Idea

One way of sorting a list is that we iterate through the list, and for every iteration, we pick out the least item and move it to the front.

Suppose below is the list that we want to sort.

1 9 7 5 4 6 8 10 3 2

Firstly, we find out the least item in the entire list through iteration. In this case, the least item is $1$, which happens to be the first item of the list. Hence, we leave it there.

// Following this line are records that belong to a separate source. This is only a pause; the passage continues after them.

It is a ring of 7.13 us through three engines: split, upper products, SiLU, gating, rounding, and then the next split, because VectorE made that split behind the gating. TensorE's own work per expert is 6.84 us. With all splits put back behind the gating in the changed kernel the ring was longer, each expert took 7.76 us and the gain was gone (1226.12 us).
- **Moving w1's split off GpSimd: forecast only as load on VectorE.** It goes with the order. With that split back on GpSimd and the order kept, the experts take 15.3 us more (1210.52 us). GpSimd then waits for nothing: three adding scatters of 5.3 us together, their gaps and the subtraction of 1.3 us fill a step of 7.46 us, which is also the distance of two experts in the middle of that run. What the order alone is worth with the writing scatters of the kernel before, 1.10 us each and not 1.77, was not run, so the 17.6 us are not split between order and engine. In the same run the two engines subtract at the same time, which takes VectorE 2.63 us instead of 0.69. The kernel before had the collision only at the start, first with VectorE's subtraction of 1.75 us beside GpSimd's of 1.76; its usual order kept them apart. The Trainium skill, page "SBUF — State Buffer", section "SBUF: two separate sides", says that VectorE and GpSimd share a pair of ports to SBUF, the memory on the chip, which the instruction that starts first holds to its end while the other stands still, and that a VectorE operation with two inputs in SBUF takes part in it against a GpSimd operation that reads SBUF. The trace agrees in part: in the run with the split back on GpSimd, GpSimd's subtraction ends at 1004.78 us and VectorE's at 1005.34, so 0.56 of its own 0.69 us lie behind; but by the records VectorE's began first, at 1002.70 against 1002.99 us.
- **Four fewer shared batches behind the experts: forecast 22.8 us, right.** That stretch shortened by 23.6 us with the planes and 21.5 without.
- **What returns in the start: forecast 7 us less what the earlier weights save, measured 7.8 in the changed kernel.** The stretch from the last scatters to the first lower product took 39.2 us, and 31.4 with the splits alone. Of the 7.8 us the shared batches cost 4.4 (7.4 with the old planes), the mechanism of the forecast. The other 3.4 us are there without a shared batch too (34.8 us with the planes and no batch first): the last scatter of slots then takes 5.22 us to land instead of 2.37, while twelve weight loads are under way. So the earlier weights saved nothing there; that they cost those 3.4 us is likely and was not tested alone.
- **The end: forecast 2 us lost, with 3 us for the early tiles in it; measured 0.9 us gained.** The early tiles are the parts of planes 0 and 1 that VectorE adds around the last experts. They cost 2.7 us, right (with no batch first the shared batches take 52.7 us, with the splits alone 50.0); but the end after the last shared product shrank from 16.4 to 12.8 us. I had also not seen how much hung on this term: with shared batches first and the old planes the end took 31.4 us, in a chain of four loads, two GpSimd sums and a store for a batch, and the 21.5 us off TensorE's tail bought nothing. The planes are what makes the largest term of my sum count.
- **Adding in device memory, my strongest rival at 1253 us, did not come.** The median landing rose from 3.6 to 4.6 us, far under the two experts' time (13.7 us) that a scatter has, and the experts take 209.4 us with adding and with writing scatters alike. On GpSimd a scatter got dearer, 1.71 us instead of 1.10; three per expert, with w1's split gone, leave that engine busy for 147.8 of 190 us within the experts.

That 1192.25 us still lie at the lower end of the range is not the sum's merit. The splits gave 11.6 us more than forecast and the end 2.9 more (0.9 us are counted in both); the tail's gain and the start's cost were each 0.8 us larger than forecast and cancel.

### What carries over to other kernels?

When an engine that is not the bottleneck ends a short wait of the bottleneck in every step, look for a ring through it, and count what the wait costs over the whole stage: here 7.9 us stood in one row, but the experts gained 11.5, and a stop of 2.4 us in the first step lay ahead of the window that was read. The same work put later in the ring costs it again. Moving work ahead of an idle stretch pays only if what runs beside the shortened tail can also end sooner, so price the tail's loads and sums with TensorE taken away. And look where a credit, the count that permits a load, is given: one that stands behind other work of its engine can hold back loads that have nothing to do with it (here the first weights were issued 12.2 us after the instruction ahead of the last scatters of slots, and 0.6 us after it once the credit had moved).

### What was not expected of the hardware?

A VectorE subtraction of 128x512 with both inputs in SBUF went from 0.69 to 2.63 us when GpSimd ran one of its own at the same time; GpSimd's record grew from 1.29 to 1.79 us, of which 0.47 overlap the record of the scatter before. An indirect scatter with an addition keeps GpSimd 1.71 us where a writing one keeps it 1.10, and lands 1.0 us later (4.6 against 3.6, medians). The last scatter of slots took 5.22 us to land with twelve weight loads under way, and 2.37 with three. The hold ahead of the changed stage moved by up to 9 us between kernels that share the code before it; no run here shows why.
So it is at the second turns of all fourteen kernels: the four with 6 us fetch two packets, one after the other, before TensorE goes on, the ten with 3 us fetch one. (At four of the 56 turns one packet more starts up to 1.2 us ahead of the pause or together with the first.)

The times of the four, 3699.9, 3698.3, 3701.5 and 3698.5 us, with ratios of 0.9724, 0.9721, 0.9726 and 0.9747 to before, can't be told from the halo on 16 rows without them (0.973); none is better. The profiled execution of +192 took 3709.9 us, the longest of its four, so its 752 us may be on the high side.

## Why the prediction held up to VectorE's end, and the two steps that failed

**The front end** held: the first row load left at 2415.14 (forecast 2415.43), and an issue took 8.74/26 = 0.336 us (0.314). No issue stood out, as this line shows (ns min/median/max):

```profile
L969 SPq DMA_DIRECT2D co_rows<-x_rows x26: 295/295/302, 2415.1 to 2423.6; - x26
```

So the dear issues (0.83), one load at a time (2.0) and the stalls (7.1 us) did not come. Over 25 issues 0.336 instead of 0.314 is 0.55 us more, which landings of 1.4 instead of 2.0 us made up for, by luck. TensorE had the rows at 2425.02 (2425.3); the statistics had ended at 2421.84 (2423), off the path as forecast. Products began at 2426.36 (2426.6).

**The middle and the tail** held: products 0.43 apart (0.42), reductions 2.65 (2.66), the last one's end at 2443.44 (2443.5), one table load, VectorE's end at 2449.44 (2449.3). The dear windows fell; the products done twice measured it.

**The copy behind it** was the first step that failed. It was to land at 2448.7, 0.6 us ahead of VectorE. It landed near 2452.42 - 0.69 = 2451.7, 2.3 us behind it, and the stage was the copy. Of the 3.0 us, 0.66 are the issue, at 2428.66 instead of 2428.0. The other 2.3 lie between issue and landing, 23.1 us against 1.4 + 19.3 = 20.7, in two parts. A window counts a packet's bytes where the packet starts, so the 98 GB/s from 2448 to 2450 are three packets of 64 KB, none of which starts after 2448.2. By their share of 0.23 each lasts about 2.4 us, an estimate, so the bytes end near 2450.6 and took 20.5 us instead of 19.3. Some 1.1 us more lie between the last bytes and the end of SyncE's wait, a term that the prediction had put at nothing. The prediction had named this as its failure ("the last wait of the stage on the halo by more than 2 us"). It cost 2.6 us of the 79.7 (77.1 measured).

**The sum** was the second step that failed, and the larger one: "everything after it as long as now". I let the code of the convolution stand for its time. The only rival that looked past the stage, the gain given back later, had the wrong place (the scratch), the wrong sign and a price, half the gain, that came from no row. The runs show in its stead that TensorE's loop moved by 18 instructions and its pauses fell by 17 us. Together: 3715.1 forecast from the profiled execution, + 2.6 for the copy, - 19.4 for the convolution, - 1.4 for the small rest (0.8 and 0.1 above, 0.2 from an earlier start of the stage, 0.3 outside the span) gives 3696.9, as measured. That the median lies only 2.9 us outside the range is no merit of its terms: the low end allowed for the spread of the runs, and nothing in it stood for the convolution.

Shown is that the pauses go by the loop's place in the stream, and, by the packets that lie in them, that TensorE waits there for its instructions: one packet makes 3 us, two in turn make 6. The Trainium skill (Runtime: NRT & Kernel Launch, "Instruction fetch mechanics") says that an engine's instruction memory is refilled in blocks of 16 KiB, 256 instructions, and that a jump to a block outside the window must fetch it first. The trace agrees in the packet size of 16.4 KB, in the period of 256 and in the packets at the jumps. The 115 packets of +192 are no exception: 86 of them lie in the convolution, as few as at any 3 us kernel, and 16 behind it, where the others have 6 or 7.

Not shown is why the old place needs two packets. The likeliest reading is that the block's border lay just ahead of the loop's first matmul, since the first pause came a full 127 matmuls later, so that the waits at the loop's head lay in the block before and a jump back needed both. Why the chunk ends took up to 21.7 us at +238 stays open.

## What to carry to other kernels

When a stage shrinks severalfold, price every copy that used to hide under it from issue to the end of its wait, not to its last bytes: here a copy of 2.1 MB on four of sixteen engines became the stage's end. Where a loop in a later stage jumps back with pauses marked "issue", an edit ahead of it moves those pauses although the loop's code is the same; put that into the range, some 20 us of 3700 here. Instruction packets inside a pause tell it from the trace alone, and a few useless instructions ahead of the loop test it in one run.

Then, we start from the second item and try to find out the least item until the end of the list. In this case, the least item is $2$, which is the tenth item. Hence, we swap the second item with the tenth item. By now, the list should look like this.

1 2 7 5 4 6 8 10 3 9

Then, for the third round, we find the least item between the third item and the last item (inclusive of both ends). In this case, it is 3 and is the nineth item. Hence, we swap the third item with the nineth item. The list should now look like this:

1 2 3 5 4 6 8 10 7 9

For the fourth round, the list should look like this:

1 2 3 4 5 6 8 10 7 9

And the we should go on until the entirety of the list is sorted.

Code

Java Implementation

class SelectionSort {
	public void sort(int[] nums) {
        int length = nums.length; 
        for (int i = 0; i < length; i ++) {
			// 1
            int minIdx = i; 
			// 2
            for (int j = i; j < length; j ++) {
                if (nums[j] < nums[minIdx]) {
                    minIdx = j;
                }
            }
			// 3
            int tmp = nums[i];
            nums[i] = nums[minIdx];
            nums[minIdx] = tmp;
        }
    }
}
  1. we define a minIdx to denote the minimum value’s index;
  2. we loop through the list starting from the index i such that we won’t be messing with the first i-1 elements, which are already sorted;
  3. we swap the value at the minIdx and the i th value.

Complexity Analysis

Note that in the code above, there are two loops nested in each other. The first loop runs $n$ times, with $n$ being the size of the loop. The second loop runs $n-i$ times. Hence, the total times that the code would be run is:

$$ \begin{align*} &1+2+3+\cdots+n \
=&\dfrac{n(n+1)}{2}=O(n^{2}) \end{align*} $$

Note that for selection sort, $\Omega$ and $\Theta$ and $O$ are the same. I.e. they are all $n^{2}$ complexity. The reason for this is that for each loop, you’ll have to loop through the entirety of the remaining list to find out the minimum value. No matter what the list looks like, this complexity will not be altered.